▶ [WORKING DATA]:
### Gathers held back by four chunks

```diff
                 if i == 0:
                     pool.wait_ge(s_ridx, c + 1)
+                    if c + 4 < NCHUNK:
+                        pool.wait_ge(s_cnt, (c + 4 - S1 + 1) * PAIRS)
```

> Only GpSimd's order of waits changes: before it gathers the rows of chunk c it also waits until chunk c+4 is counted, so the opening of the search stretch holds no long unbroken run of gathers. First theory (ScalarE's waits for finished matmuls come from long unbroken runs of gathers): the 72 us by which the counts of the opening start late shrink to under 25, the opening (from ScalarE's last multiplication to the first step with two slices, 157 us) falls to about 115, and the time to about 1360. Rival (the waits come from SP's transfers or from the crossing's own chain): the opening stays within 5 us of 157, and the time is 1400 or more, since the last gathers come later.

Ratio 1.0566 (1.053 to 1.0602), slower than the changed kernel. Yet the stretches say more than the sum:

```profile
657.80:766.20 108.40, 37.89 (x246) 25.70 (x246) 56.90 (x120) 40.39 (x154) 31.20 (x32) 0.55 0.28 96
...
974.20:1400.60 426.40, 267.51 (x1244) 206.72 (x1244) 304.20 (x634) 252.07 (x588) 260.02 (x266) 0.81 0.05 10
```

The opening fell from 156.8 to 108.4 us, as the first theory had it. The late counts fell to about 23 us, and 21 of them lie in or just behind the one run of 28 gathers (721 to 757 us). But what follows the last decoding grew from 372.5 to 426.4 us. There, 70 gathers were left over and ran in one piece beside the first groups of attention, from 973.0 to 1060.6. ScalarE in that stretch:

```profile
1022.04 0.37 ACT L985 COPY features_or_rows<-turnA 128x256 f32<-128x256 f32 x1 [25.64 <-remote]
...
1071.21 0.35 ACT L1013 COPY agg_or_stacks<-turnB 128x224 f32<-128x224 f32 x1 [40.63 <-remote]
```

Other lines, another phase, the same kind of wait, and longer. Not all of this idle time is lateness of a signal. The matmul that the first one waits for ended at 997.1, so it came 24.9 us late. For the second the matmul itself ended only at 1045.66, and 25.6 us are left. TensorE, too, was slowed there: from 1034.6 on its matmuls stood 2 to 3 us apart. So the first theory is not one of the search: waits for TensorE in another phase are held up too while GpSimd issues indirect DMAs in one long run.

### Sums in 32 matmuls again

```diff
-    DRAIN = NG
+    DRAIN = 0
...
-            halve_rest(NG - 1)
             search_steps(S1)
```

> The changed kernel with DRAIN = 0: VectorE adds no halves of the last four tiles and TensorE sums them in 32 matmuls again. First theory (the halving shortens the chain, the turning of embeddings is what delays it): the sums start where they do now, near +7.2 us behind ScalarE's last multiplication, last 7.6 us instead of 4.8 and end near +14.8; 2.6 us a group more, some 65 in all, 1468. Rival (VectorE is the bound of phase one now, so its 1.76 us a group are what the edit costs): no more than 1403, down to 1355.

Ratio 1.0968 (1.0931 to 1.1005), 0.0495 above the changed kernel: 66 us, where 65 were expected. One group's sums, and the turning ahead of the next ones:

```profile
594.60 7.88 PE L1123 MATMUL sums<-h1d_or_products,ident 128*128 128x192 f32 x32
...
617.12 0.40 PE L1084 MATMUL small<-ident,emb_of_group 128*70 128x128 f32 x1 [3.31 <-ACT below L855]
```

▶ [PROBLEM DESCRIPTION]: State how many lines of the material contain the string "again", with no other words.

▶ [TASK ANSWER]: 2